By February, a sense of movement started slowly and painfully to penetrate the Shelley household once more, and Shelley began organizing expeditions again. They all went to admire the wild water-birds on the Lago d’Agnano, and made two day-trips to the royal chase of the Caccia d’Astroni, with its pine-fringed lakes and forest of massive oaks engulfed in ‘purple darkness like an Italian midnight’. These were a success, and on the 23rd of the month he hired a calèsse, with two lively black horses, one running on free-harness in the Italian style, and drove sixty miles south to the Etruscan remains of Paestum.

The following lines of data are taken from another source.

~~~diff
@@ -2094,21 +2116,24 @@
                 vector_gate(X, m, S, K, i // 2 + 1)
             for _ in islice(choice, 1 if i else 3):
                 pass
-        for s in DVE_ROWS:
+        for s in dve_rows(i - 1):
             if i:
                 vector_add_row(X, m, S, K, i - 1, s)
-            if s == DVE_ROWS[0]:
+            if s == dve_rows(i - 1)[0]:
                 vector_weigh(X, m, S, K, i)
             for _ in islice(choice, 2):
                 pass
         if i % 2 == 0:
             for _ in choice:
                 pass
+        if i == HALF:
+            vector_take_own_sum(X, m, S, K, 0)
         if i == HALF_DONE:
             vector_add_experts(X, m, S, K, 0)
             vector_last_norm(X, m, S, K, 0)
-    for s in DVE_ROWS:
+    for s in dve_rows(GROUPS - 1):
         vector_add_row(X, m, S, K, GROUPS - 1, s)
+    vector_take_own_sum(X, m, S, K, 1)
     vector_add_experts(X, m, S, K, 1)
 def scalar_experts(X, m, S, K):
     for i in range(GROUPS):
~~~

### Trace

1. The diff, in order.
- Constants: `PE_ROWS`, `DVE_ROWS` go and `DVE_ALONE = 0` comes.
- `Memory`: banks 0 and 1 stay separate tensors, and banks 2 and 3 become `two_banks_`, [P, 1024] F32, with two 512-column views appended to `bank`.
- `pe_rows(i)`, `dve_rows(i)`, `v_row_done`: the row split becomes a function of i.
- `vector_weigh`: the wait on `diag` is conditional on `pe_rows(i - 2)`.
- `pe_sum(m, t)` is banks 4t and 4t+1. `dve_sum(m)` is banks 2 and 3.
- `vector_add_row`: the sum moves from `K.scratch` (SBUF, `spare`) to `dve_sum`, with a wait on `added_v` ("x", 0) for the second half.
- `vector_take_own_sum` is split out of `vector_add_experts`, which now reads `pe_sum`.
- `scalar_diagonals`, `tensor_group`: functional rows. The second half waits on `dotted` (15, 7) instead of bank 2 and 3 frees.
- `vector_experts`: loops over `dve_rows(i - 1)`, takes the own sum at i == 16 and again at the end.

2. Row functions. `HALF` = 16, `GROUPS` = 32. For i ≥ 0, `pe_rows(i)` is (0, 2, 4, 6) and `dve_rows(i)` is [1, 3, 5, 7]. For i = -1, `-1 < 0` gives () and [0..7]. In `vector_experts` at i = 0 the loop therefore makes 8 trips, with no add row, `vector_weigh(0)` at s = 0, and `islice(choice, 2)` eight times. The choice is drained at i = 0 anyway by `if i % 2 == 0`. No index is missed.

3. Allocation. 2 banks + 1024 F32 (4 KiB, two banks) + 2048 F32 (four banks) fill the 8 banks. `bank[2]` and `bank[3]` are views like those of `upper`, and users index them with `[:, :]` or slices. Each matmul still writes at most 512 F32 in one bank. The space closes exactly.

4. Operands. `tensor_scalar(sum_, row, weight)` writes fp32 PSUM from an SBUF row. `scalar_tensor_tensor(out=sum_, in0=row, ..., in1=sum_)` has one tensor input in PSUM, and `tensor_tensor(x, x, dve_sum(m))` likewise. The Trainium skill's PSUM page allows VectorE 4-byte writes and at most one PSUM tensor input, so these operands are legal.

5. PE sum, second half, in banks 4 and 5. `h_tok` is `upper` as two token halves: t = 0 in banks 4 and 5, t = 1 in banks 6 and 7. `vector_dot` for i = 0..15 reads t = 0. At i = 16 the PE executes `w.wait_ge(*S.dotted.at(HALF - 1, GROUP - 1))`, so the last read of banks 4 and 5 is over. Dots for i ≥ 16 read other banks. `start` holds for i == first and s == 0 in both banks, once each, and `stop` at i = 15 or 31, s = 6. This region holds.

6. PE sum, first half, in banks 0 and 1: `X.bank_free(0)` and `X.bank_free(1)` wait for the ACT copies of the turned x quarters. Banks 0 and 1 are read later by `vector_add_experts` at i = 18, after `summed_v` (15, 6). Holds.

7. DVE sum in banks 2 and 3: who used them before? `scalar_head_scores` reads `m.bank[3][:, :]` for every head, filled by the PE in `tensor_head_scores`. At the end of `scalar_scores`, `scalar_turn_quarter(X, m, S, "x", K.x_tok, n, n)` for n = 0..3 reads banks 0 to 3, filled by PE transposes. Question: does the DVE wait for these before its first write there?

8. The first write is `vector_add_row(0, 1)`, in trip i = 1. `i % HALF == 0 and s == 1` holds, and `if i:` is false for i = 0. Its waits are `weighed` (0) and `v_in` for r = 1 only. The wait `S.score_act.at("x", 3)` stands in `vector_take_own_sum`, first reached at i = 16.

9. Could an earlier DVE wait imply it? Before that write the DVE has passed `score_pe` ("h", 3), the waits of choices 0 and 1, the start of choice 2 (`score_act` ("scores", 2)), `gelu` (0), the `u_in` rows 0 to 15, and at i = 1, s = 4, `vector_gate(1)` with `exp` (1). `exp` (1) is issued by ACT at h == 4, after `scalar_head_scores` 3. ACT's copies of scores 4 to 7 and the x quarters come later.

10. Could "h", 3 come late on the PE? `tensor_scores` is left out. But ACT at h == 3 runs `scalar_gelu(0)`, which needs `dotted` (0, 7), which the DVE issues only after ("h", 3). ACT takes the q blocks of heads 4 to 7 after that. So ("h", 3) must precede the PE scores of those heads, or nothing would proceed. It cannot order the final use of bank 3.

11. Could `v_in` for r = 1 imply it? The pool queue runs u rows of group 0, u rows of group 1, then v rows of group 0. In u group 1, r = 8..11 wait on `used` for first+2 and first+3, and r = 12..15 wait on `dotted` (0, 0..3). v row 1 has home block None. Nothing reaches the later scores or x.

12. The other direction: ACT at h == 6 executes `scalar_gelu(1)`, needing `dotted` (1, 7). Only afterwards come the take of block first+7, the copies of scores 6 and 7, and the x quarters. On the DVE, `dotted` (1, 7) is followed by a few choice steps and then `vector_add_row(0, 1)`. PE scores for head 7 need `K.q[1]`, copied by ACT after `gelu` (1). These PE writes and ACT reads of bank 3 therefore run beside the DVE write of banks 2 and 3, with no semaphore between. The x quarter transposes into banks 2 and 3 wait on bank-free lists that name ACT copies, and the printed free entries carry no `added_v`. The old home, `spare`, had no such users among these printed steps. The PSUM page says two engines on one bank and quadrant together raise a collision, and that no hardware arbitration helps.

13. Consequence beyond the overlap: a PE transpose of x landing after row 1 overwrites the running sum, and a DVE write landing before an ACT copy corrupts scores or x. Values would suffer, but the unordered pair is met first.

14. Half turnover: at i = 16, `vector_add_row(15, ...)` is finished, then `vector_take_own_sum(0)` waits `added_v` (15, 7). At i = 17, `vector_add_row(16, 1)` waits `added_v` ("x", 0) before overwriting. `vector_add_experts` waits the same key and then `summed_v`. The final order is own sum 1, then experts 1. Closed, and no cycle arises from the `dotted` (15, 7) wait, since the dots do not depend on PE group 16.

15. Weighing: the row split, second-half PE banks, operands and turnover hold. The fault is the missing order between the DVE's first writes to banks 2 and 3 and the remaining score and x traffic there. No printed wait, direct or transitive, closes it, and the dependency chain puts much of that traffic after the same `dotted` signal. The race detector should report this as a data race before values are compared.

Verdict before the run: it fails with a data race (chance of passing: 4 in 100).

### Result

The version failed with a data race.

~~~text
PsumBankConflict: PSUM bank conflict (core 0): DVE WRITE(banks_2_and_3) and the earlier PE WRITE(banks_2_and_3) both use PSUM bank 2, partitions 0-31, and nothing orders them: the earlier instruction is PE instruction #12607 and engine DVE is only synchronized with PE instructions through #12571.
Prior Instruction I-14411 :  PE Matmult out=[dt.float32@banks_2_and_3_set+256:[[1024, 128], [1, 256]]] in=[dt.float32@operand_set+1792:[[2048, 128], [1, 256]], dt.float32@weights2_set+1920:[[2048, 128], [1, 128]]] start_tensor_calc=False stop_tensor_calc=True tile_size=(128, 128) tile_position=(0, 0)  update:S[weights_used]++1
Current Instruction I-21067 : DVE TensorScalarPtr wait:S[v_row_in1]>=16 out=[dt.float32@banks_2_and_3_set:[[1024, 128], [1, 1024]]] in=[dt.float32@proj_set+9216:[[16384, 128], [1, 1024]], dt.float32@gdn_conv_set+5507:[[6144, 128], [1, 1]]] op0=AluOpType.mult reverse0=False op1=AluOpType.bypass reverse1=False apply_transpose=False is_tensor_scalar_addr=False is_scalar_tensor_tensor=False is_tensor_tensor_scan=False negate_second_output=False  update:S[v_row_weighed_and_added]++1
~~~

Shelley included in the party a young Englishman, Charles MacFarlane, who remembered years later how fast Shelley drove and how the wind and speed brought a flush to his pale cheeks.52
On this expedition they slept at Salerno, and rising well before dawn the next day drove rapidly along the shore road. ‘It was utterly dark, except when the long line of wave burst with a sound like thunder beneath the starless sky and cast up a kind of mist of cold white lustre.’ A broken bridge stopped the carriage seven miles outside the city, but Shelley ordered everyone out and they walked along the muddy road through the maremma, collecting bunches of huge, sweet-smelling violets until they reached the three temples. He pointed out to MacFarlane the way in which the yellow fluted columns were carefully slimmed towards the top, so as to produce an independent scale of perspective, ‘not that this symmetry diminishes your apprehension of their magnitude, but that it overpowers the idea of relative greatness’.53 On the return journey they stopped off at Tore Annunziata where MacFarlane was amazed to see Shelley leaping into a macaroni factory and watching with wild delight and equal attention the mechanical plunging of one of the pasta-pressing levers. Outsid
e they were besieged by beggars, and Shelley emptied his pockets of loose scudi. MacFarlane, hardly knowing what to expect next and deeply impressed by this flamboyant gesture of generosity, remarked feelingly to Shelley on the wretched condition of the Neapolitan poor. Shelley fixed him with his sudden earnest stare and observed that they at least had physical freedom. ‘I had ten times rather be a Neapolitan beggar than an English artisan or maid-of-all-work.’54 The calèsse was driven furiously back into Naples, calling in at Pompeii on the way to hear Vesuvius rumble.
The refreshment of this journey now decided Shelley that it was time to leave Naples, and move northwards with the spring, to Rome again. A last day was spent in the studii re-examining statues and paintings. He was both fascinated and repelled by Michelangelo’s study for the Last Judgement, which was in the royal collection, and commented on it with loaded atheistical humour. Moses was only less monstrous than his historical prototype; Christ was in an attitude of haranguing the assembly and showing signs of ‘common place resentment’; the heavenly host looked very like ‘ordinary people’, and those in Purgatory were ‘half-suspended in that Mahomet-coffin kind of attitude which most moderate Christians I believe expect to assume’. Only Hell was truly impressive as every step towards it ‘approximates to the region of the artist’s exclusive power . . . . Hell & Death are his real sphere.’ Shelley observed the devils and the damned, writhing in their knotted serpents, with a connoisseur’s eye, and concluded: ‘a kind of Titus Andronicus in painting — but the author surely no Shakespeare’. Thinking of the Inferno, he added the thoughtful observation: ‘What is terror without a contrast with & a connection with loveliness? How well Dante understood this secret.’55 He himself was to try it in a later poem on one of Leonardo’s pictures, the Medusa.